[Stored dataset items]
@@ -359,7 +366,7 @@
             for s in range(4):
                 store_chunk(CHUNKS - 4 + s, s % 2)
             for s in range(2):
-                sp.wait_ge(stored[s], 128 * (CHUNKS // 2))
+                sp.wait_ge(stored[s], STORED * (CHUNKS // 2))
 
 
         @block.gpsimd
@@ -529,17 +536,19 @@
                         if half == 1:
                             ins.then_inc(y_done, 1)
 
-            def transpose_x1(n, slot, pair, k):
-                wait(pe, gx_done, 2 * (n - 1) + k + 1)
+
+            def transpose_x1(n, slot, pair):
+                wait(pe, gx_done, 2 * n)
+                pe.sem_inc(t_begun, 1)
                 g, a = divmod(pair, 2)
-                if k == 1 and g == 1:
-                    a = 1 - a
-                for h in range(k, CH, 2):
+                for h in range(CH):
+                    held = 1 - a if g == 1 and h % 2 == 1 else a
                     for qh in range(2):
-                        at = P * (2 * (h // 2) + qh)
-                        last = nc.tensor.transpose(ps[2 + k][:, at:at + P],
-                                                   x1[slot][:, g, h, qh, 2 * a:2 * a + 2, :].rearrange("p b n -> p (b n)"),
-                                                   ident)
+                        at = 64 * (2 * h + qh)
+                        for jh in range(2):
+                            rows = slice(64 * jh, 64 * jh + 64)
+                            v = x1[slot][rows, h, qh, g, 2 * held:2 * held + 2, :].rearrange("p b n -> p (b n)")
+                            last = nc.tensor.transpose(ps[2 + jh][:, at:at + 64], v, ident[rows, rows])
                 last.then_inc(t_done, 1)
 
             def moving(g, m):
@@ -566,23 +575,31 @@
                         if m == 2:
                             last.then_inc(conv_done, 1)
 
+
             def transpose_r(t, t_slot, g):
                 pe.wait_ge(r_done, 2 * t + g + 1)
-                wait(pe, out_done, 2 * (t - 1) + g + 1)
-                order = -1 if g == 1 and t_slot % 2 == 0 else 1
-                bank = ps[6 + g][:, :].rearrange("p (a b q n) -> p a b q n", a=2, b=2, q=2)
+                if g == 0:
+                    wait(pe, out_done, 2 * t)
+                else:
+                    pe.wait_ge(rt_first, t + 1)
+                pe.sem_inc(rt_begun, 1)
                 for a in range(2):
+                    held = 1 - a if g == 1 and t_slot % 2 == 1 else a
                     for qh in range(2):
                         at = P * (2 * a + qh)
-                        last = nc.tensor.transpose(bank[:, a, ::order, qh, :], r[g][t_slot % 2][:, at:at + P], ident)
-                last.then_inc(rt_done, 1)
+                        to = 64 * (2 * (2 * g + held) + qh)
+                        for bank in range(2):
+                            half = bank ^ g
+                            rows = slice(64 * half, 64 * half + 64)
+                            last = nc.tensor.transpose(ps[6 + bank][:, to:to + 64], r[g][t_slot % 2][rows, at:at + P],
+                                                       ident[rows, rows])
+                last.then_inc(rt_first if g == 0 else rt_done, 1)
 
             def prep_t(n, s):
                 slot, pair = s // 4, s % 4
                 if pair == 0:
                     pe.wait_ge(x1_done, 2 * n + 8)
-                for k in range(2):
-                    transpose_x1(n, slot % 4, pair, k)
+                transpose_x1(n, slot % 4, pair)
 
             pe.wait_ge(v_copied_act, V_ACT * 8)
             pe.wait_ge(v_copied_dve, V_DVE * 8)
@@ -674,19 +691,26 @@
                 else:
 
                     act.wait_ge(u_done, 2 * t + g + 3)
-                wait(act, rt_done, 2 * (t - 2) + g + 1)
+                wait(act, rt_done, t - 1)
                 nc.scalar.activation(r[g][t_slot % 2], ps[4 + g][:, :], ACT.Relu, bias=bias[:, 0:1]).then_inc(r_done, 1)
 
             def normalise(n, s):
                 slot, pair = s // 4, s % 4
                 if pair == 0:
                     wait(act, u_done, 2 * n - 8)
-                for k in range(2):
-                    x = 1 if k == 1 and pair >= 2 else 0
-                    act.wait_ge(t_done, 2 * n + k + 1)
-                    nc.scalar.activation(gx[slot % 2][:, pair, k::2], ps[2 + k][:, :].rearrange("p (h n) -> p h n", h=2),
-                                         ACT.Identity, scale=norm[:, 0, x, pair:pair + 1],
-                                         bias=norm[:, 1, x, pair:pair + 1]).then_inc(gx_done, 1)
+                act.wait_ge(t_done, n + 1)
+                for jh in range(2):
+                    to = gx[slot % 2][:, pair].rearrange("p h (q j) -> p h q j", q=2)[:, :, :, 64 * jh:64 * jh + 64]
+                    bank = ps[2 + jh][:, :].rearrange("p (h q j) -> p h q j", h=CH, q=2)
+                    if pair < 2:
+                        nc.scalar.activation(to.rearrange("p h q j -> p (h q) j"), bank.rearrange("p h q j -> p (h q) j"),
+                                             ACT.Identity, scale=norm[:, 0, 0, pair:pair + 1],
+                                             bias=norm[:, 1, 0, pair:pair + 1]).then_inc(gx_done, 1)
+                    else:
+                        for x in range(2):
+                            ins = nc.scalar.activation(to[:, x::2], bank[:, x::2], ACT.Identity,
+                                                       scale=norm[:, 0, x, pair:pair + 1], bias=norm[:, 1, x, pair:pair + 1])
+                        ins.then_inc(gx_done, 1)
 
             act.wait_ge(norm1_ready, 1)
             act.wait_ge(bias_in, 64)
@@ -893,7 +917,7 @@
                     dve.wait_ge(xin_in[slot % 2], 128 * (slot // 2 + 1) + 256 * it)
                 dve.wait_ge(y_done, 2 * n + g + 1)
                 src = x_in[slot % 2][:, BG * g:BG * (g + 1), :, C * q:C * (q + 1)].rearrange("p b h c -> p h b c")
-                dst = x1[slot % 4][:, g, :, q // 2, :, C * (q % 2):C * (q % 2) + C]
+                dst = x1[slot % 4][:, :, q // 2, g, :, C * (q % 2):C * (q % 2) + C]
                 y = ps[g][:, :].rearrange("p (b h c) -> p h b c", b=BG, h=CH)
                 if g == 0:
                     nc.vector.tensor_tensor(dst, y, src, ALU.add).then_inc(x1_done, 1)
...
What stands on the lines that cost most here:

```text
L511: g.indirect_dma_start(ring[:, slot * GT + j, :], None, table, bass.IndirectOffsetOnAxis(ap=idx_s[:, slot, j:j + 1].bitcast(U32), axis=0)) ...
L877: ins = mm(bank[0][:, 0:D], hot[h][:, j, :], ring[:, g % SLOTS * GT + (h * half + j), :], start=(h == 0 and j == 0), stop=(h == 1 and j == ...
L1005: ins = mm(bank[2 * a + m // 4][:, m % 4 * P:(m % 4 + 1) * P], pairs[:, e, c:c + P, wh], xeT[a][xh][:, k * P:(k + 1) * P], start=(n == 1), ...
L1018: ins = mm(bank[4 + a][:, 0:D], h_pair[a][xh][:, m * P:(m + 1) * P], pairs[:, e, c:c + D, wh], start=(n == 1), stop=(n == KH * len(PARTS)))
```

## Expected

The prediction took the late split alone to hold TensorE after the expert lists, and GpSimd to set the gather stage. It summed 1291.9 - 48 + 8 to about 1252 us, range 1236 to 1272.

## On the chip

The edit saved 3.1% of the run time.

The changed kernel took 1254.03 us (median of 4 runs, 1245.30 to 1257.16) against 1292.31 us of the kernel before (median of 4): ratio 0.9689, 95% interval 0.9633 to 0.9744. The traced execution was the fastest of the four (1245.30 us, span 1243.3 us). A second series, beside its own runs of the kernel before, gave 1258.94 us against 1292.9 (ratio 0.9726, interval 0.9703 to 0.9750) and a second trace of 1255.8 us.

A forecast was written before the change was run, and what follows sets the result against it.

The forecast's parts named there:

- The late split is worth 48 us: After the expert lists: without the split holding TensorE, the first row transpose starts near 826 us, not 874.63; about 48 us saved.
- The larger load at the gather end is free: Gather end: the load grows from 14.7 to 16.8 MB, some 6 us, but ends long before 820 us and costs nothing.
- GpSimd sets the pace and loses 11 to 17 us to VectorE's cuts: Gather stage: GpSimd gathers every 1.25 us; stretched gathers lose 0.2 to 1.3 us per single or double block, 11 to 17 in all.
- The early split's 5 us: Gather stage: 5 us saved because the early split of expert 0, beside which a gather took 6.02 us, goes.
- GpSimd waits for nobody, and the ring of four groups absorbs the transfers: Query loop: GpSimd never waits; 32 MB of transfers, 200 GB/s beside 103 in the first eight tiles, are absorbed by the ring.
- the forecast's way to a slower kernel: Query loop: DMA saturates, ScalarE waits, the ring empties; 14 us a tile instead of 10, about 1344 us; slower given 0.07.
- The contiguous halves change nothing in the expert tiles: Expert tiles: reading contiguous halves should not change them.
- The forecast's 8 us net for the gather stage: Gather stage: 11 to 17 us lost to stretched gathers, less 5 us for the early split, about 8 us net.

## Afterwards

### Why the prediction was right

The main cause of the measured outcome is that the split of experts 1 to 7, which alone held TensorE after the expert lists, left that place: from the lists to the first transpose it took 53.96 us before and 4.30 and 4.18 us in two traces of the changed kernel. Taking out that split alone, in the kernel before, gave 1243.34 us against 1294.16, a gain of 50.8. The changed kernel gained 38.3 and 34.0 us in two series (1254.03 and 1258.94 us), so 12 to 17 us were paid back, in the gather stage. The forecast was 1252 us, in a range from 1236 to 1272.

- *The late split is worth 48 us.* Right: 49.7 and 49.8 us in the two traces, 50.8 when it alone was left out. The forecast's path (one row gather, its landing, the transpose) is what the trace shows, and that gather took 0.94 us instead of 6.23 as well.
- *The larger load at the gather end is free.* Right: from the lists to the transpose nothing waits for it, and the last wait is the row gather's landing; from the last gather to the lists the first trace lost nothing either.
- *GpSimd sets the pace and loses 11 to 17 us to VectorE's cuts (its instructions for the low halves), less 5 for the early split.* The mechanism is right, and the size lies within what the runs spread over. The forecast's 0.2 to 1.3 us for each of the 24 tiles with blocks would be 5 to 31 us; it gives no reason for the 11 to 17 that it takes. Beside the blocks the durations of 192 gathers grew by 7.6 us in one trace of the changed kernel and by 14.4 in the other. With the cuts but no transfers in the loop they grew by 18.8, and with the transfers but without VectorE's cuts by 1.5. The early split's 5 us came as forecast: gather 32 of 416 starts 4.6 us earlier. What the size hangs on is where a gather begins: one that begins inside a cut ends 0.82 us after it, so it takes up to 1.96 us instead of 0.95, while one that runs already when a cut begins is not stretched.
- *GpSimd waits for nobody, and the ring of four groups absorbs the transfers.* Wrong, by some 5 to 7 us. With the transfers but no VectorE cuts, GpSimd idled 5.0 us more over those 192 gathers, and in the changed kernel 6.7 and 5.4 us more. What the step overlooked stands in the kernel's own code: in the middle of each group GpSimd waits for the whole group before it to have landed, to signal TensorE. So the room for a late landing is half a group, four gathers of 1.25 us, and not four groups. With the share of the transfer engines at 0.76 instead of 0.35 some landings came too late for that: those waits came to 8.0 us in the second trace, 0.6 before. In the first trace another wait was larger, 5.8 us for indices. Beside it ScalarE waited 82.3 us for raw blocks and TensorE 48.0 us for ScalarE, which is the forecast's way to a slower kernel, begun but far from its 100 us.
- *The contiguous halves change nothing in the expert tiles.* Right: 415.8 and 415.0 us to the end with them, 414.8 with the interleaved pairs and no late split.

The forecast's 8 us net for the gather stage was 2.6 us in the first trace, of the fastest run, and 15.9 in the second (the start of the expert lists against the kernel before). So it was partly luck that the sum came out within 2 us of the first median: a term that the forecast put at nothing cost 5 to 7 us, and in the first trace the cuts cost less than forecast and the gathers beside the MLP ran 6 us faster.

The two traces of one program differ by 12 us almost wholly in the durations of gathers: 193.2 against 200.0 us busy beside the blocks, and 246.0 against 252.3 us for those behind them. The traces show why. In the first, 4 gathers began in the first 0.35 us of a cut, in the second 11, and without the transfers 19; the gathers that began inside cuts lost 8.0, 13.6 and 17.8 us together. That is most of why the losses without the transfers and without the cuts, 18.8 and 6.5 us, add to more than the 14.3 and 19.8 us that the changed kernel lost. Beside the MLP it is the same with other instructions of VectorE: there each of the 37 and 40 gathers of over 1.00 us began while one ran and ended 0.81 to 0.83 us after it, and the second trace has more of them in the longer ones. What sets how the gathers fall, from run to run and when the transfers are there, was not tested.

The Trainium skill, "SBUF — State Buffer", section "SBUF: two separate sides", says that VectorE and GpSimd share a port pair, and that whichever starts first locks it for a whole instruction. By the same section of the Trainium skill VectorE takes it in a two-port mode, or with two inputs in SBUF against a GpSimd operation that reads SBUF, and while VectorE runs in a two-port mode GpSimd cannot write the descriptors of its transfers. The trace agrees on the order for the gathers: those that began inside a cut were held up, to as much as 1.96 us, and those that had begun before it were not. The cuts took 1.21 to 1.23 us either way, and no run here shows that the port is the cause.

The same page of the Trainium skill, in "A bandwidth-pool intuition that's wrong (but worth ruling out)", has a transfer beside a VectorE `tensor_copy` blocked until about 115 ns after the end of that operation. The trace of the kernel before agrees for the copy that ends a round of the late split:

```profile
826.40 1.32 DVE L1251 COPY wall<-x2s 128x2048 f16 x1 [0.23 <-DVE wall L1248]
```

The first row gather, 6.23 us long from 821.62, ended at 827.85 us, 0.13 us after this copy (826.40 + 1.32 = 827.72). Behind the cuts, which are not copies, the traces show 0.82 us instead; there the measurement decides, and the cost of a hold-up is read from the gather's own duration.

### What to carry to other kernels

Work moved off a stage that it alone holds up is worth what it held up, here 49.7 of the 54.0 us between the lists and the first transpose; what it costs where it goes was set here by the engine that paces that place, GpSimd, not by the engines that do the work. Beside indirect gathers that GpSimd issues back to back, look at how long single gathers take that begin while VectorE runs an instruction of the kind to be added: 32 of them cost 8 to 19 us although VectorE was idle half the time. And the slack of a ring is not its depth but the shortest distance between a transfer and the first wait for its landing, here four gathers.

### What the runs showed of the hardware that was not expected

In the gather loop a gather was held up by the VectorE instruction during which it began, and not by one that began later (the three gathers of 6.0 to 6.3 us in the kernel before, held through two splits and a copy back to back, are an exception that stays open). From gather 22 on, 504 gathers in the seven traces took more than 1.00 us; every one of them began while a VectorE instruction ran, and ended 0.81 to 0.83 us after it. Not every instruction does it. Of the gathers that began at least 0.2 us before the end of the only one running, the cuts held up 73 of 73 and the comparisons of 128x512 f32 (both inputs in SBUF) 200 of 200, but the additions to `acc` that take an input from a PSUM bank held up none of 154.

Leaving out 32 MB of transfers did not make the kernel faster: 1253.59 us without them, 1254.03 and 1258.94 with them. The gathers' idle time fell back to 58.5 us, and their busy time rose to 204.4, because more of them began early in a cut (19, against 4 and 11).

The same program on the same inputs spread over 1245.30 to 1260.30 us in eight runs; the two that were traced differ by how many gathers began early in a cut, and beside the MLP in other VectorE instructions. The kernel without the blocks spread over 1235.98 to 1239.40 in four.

#### [Work required]
Your answer should consist solely of the lines above from the line with "-359,7 +366,7 @@" to the line with "g, h, qh, 2", both included, reproduced exactly.

#### [Response]
@@ -359,7 +366,7 @@
             for s in range(4):
                 store_chunk(CHUNKS - 4 + s, s % 2)
             for s in range(2):
-                sp.wait_ge(stored[s], 128 * (CHUNKS // 2))
+                sp.wait_ge(stored[s], STORED * (CHUNKS // 2))
 
 
         @block.gpsimd
@@ -529,17 +536,19 @@
                         if half == 1:
                             ins.then_inc(y_done, 1)
 
-            def transpose_x1(n, slot, pair, k):
-                wait(pe, gx_done, 2 * (n - 1) + k + 1)
+
+            def transpose_x1(n, slot, pair):
+                wait(pe, gx_done, 2 * n)
+                pe.sem_inc(t_begun, 1)
                 g, a = divmod(pair, 2)
-                if k == 1 and g == 1:
-                    a = 1 - a
-                for h in range(k, CH, 2):
+                for h in range(CH):
+                    held = 1 - a if g == 1 and h % 2 == 1 else a
                     for qh in range(2):
-                        at = P * (2 * (h // 2) + qh)
-                        last = nc.tensor.transpose(ps[2 + k][:, at:at + P],
-                                                   x1[slot][:, g, h, qh, 2 * a:2 * a + 2, :].rearrange("p b n -> p (b n)"),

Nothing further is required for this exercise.